Кант думал разрешить кардинальный вопрос, априорен ли этот элемент или приобретается в опыте, при помощи своей знаменитой формулы, которая гласит, что пространство есть форма созерцания, лежащая в основе всех наших впечатлений от мира. Но несомненно, что в «мире» первобытного человека, ребенка и мечтателя этот элемент имеет хаотический, неустойчивый, неопределившийся характер; только высшая душевная организация формирует хаотические впечатления в упорядоченный мир и придает вследствие этого элементу глубины однозначный, символически определенный смысл. Совершенно ясно, что то пространство, которое Кант так уверенно созерцал вокруг себя, когда он размышлял над своей теорией, даже приблизительно не представлялось в таких точных очертаниях его предкам эпохи Каролингов. Но пойдем еще дальше. Величие Канта обусловлено его концепцией понятия «априорной» формы, а вовсе не тем применением, которое он ему дал. Мы уже видели, что время ни в коем случае не есть форма созерцания, что оно вообще не есть «форма» (ибо существуют только экстенсивные формы), – Кант, очевидно, дал ему такое определение, рассматривая его как pendant [16]
к пространству. Но тут дело не исчерпывается вопросом, точно ли покрывает слово «пространство» формальное содержание созерцаемого нами мира; нужно считаться еще с фактом, что форма созерцания меняется вместе со степенью удаленности: всякая отдаленная гора «созерцается» как чистая поверхность, кулиса. Никто не станет утверждать, будто мы созерцаем телесность лунного диска. Для нашего глаза луна абсолютно плоская, и только когда мы смотрим на нее в сильный телескоп, то есть искусственно приближаем ее к себе, она все в большей и большей степени приобретает пространственные свойства. Ясно, таким образом, что форма созерцания есть функция расстояния. Тут привходит незаметная, но весьма значительная по своим результатам для образованного человека абстракция, которая вводит нас в заблуждение относительно изменчивого характера этих впечатлений. Кант поддался этому заблуждению. В противном случае он не стал бы проводить различие между формами созерцания и формами рассудка, так как его понятие пространства охватывает и те и другие. Есть мысль, что безусловная, наглядная достоверность простых геометрических фактов доказывает априорность точного пространства, проистекает из уже упомянутого нами популярного представления, будто математика является либо геометрией, либо арифметикой, то есть либо построением, либо счетом.Но ведь уже и тогда математика Западной Европы далеко перешагнула эту наивную схему, повторяющую античные представления о математике. Если в основу геометрии кладется не «пространство», но бесконечно разнообразные сочетания чисел, среди которых система трех измерений есть только ничем не примечательный частный случай, и внутри этих трансцендентных групп исследуются функциональные образования в отношении их структуры, то при формальной трактовке математических фактов, принадлежащих к области таких экстенсивностей, всякая вообще возможность чувственного созерцания прекращается, и однако очевидность доказательств от этого нисколько не уменьшается. Математика совершенно независима от формы созерцаемого. Спрашивается, что же остается от прославленной очевидности форм созерцания, которые все же, в противоположность математике, связаны с физиологическими условиями зрительных ощущений, коль скоро в мнимом опыте познается искусственное наслоение друг на друга обоих областей.
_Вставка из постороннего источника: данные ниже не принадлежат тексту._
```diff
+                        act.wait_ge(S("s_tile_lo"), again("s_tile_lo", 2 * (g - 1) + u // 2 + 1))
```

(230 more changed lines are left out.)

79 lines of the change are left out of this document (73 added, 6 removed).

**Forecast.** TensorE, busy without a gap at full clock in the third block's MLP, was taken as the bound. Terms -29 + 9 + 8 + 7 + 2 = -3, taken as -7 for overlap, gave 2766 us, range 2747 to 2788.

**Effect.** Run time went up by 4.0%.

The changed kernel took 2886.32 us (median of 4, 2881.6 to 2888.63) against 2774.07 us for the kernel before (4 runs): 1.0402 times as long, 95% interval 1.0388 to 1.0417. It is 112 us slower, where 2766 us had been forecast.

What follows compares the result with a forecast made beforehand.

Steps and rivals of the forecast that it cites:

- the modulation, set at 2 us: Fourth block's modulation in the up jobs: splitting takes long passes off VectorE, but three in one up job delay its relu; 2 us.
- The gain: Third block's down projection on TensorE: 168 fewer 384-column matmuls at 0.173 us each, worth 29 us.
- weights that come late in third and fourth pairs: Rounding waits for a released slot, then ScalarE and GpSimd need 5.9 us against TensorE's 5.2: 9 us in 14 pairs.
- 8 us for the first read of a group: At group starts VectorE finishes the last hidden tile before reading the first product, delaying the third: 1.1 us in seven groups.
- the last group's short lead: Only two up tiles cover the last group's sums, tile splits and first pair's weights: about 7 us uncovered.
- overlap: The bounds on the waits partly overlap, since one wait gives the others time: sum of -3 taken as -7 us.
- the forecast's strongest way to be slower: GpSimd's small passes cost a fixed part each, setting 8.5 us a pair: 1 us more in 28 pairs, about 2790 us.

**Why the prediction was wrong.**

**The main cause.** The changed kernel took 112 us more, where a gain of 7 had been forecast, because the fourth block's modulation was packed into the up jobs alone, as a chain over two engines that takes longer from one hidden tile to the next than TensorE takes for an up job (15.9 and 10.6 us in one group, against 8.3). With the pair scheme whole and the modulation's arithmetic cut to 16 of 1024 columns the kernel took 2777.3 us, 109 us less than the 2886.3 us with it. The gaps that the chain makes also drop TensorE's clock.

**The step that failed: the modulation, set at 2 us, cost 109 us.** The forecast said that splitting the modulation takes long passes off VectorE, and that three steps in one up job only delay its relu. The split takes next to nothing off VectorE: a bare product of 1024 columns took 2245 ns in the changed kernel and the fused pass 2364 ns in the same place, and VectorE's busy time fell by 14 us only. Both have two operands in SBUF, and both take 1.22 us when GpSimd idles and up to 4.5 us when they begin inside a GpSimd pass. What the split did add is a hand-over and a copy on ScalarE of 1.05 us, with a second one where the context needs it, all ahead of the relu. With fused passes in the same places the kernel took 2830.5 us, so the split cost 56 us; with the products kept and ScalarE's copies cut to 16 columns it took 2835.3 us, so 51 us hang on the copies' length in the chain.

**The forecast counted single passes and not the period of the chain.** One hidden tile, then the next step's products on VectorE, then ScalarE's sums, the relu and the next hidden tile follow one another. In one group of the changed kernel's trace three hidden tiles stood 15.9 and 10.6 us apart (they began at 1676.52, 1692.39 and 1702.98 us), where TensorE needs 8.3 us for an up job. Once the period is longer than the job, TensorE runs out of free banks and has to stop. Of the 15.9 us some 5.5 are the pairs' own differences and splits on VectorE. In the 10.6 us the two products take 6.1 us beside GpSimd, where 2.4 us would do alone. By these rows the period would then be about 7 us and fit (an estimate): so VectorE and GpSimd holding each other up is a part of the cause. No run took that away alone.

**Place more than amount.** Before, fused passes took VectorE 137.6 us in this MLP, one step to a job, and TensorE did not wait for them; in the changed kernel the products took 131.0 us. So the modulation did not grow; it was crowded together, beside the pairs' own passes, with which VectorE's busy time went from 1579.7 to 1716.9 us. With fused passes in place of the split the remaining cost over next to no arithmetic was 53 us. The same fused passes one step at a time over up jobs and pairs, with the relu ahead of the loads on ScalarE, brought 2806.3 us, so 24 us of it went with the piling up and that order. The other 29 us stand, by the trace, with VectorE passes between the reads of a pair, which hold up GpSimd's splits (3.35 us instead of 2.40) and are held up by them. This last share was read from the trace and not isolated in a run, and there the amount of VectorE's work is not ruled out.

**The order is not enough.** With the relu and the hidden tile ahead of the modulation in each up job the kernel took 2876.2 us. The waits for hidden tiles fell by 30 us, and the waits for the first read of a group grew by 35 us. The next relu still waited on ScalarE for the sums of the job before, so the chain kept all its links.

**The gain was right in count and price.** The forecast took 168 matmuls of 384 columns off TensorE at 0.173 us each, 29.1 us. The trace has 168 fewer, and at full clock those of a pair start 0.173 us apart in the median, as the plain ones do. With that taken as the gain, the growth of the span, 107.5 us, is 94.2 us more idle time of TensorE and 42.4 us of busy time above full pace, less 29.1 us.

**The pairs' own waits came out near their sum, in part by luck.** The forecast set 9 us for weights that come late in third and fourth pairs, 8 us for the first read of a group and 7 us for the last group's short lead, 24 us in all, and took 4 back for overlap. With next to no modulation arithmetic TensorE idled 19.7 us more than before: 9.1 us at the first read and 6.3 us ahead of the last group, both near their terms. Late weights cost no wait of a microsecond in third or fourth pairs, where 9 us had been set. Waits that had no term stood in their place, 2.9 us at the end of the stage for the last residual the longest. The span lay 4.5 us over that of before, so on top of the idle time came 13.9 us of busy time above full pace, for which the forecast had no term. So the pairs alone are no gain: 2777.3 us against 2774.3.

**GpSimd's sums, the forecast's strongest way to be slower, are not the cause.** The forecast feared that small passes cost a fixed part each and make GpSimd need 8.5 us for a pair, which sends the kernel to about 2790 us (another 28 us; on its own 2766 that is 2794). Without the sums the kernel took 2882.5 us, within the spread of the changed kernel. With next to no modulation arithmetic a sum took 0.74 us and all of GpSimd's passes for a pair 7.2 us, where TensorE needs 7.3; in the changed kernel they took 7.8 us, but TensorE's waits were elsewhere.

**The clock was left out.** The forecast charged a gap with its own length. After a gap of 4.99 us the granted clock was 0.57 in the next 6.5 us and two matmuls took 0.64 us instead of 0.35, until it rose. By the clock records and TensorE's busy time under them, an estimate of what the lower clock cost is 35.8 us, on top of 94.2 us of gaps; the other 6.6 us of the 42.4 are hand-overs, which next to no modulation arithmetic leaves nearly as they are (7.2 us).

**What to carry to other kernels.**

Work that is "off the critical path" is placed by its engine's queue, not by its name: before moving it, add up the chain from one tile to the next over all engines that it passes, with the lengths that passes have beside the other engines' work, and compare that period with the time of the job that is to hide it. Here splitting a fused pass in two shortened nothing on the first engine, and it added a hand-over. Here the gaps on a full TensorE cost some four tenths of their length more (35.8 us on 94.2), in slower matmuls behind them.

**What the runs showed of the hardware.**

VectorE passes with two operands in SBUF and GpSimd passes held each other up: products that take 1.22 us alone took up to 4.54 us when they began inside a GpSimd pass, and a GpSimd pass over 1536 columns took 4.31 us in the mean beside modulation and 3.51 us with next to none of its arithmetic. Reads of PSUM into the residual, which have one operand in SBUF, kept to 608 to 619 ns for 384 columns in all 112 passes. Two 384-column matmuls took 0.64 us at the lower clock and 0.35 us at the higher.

Исказивши проблему времени путем постановки ее в связь с дурно понятой арифметикой и поведя, таким образом, речь о фантоме времени, которому не хватает живой направленности и которое является, следовательно, только экстенсивной, пространственной схемой, Кант точно так же исказил проблему пространства, связав ее с мировой геометрией. Случаю было угодно, чтобы спустя немного лет после завершения им своего главного произведения Гаусс построил первую неэвклидовскую геометрию; ее существование, таящее в себе внутреннее противоречие, показывало, что есть множество способов строго математического построения протяженности трех измерений, которые все «a priori достоверны», так что невозможно принимать один из них за подлинную «форму созерцания».